これらの接近通過の後、ミッションは驚くべき方向へと転じます。それは故郷への帰還です。ルーシーは地球まで一気に戻り、地球の周りを旋回した後、再び重力の力を受けて木星の「背後」を周回する小惑星群へと向かうのです。私たちにとっては、空を揺らめく光のように見えるでしょう。再び現れては永遠に消え、人類が間近で見ることのない遥かな地へと旅立つのです。地球への帰還、そして再びトロヤ群小惑星群へと戻る旅は、4年以上かかります。

ルーシーは太陽系の外惑星へと帰還するが、まだ最後の任務が残っている。2033年、ルーシーが「木星の後ろ」の小惑星群に到達すると、幅70マイルと65マイルの連星系小惑星群に衝突する。ルーシーが他のターゲットと同様に、この2つの小惑星群のそばを通過するだけで、科学者はこれらの小惑星群のデータを「前方」の小惑星群の情報と比較することができる。この接近後、ルーシーは主要ミッションを終えるが、トロヤ群の間を滑空しながら安定した軌道を維持する。

なぜこれほど多くのターゲットにこれほど多くの時間を費やすのでしょうか? 全部…岩石じゃないですか? この場合、重要なのは多様性です。「『ただの小惑星』なんてものは存在しないのです」とスタトラー氏は言います。

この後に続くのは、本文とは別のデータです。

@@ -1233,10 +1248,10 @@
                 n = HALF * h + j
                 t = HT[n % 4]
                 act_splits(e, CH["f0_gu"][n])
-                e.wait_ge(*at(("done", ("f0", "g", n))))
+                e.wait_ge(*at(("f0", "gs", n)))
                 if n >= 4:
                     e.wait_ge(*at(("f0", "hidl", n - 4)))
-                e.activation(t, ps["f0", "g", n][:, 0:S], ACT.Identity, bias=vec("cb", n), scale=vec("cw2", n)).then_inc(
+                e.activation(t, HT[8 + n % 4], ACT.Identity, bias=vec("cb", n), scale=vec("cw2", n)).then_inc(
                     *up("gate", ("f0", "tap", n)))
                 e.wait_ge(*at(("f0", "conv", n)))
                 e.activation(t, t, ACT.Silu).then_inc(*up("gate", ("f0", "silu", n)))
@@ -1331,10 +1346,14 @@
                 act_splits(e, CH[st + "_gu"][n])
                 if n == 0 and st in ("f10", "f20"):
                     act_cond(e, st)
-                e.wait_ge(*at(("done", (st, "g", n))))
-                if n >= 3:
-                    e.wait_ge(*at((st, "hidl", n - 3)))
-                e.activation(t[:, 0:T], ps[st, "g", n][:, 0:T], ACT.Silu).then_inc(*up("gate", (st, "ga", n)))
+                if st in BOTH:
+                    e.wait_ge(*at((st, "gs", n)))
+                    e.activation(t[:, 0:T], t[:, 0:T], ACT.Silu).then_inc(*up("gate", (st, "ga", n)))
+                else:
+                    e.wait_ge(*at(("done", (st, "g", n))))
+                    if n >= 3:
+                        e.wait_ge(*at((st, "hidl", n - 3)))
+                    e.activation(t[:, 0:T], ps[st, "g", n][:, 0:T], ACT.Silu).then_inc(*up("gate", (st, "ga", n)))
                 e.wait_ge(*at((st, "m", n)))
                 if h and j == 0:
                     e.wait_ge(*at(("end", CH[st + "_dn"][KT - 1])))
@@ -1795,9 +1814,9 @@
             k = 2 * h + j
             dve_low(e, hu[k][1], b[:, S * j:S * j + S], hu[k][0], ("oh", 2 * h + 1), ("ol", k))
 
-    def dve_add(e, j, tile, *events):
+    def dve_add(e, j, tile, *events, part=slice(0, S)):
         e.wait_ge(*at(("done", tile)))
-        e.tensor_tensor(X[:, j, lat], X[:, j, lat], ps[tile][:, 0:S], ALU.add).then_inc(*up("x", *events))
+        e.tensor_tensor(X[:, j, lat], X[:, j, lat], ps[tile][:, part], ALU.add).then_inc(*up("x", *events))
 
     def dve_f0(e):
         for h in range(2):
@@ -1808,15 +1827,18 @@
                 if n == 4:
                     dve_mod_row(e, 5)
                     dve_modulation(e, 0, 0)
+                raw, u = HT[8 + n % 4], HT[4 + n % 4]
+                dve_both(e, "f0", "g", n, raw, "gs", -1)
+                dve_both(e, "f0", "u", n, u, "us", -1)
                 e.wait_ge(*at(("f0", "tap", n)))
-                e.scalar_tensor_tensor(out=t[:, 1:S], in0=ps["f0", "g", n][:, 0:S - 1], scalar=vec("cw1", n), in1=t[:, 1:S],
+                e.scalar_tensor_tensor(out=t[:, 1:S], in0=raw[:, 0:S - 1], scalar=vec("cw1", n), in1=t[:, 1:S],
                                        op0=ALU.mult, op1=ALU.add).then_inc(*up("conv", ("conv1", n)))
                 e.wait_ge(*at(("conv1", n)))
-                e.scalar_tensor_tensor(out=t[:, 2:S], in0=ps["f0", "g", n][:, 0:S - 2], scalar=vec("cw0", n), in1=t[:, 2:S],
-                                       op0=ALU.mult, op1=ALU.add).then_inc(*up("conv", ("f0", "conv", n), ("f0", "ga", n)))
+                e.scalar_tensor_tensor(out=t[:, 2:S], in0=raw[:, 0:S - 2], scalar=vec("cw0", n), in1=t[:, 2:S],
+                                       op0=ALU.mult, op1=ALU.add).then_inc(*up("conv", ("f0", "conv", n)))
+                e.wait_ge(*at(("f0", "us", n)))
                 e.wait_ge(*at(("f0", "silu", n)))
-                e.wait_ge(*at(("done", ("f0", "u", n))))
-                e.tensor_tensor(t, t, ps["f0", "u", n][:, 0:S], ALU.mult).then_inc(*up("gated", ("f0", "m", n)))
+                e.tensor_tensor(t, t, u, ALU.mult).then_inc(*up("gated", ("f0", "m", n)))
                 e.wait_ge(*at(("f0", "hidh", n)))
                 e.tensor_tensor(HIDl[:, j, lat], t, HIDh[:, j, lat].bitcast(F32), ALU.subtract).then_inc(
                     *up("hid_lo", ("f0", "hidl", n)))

ミッションの進行中、ルーシーは高利得アンテナを用いてランデブーポイントから画像とデータを送信する。しかし、最後のランデブーポイントへの接近は2033年まで行われないため、最終的なデータは打ち上げから12年後まで地球に届かない。「太陽系外縁部の探査には、本当に忍耐が必要です。それは確かです」と、ミッションの副主任研究者であるキャシー・オルキン氏は語る。

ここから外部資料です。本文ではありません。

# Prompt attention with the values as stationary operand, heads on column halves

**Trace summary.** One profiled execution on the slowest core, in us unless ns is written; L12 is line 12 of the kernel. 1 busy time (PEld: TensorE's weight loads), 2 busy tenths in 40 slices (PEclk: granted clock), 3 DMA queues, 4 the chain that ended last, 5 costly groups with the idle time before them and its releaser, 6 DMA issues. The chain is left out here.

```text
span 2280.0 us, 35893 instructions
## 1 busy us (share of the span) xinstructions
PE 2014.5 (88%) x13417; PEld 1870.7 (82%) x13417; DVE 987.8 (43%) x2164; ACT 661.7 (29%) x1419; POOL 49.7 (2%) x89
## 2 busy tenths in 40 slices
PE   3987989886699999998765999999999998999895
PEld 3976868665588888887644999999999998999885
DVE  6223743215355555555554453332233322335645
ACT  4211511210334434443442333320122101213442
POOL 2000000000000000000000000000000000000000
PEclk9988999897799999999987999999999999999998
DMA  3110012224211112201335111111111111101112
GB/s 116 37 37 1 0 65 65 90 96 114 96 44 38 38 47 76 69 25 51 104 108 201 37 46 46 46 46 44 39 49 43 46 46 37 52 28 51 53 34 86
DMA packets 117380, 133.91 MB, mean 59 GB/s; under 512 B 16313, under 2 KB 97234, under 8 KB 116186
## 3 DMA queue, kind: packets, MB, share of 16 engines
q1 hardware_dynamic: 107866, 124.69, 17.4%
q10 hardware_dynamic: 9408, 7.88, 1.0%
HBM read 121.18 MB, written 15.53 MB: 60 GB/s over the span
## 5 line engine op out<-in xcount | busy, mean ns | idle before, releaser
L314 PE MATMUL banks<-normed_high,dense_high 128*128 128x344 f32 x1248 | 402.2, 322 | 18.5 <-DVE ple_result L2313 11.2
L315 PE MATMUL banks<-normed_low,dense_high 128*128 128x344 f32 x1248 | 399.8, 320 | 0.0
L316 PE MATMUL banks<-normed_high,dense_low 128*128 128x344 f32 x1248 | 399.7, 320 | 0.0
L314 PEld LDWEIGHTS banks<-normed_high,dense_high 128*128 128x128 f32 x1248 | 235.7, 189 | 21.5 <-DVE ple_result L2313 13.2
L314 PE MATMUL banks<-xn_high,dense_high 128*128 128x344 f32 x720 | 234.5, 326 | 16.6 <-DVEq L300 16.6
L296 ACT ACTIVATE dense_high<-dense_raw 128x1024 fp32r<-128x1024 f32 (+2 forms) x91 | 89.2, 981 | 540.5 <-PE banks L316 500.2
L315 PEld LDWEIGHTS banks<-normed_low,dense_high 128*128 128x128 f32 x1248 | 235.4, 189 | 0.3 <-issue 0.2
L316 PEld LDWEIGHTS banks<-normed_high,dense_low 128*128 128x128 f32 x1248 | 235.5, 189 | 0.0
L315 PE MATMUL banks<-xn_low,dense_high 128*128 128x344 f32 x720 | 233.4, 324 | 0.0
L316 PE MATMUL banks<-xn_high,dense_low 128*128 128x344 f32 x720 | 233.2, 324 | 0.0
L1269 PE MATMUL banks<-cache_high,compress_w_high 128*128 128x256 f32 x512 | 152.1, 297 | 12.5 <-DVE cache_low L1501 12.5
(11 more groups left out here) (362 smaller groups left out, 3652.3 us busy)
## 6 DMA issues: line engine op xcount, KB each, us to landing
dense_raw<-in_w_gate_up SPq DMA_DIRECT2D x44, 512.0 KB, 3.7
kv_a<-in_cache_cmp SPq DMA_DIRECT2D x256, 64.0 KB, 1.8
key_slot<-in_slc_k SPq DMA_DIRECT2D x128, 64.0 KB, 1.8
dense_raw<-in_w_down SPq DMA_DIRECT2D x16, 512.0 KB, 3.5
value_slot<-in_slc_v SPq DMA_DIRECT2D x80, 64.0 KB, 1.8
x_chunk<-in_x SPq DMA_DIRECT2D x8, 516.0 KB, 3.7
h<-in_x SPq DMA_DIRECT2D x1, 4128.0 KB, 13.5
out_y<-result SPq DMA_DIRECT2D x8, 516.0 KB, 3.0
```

ルーシーがフロリダに着陸した今、機体は最終チェックを受けています。8月の第1週に、ルーシーチームは「運用準備テスト」を実施しました。オルキン氏によると、これは「コンソールに座って、打ち上げに向けて準備し、実際に練習する」という意味です。「まるで実際に打ち上げが行われるかのようにテストを行いました。」

その後、エンジニアたちは銅線のすべての経路をテストし、電気が流れていること、そしてコンピューターや機器が出荷前と同じように動作していることを確認した。これはグラムリッチ氏の得意技だ。「このテストは大好きです」とグラムリッチ氏は言う。「すべてのコンポーネントを同時に起動できるからです」。このテストは、宇宙船の各部が連携して、科学研究という本来の目的を果たしていることを示すものだ。

ルーシーは地球との通信や受信が可能であることを確認するための最終通信チェックも受ける。チームはある時点で、機器の背面に明るい懐中電灯を照射し、迷光子が本来通過すべきでない場所から漏れ出して測定結果を損なわないよう確認する予定だ。

打ち上げが近づき、ルーシーがロケットの先端に着陸すると、グラムリッチ氏とチームは電気系統の最終テストを行う。その後、機器のカバーが外され、宇宙船は最終検査を受ける。そして、ルーシーの電源を入れ、3…2…1の準備を終える。

「宇宙船が地面から離陸すると、私たちテストチームは息をつくのです」とグラムリッチ氏は言う。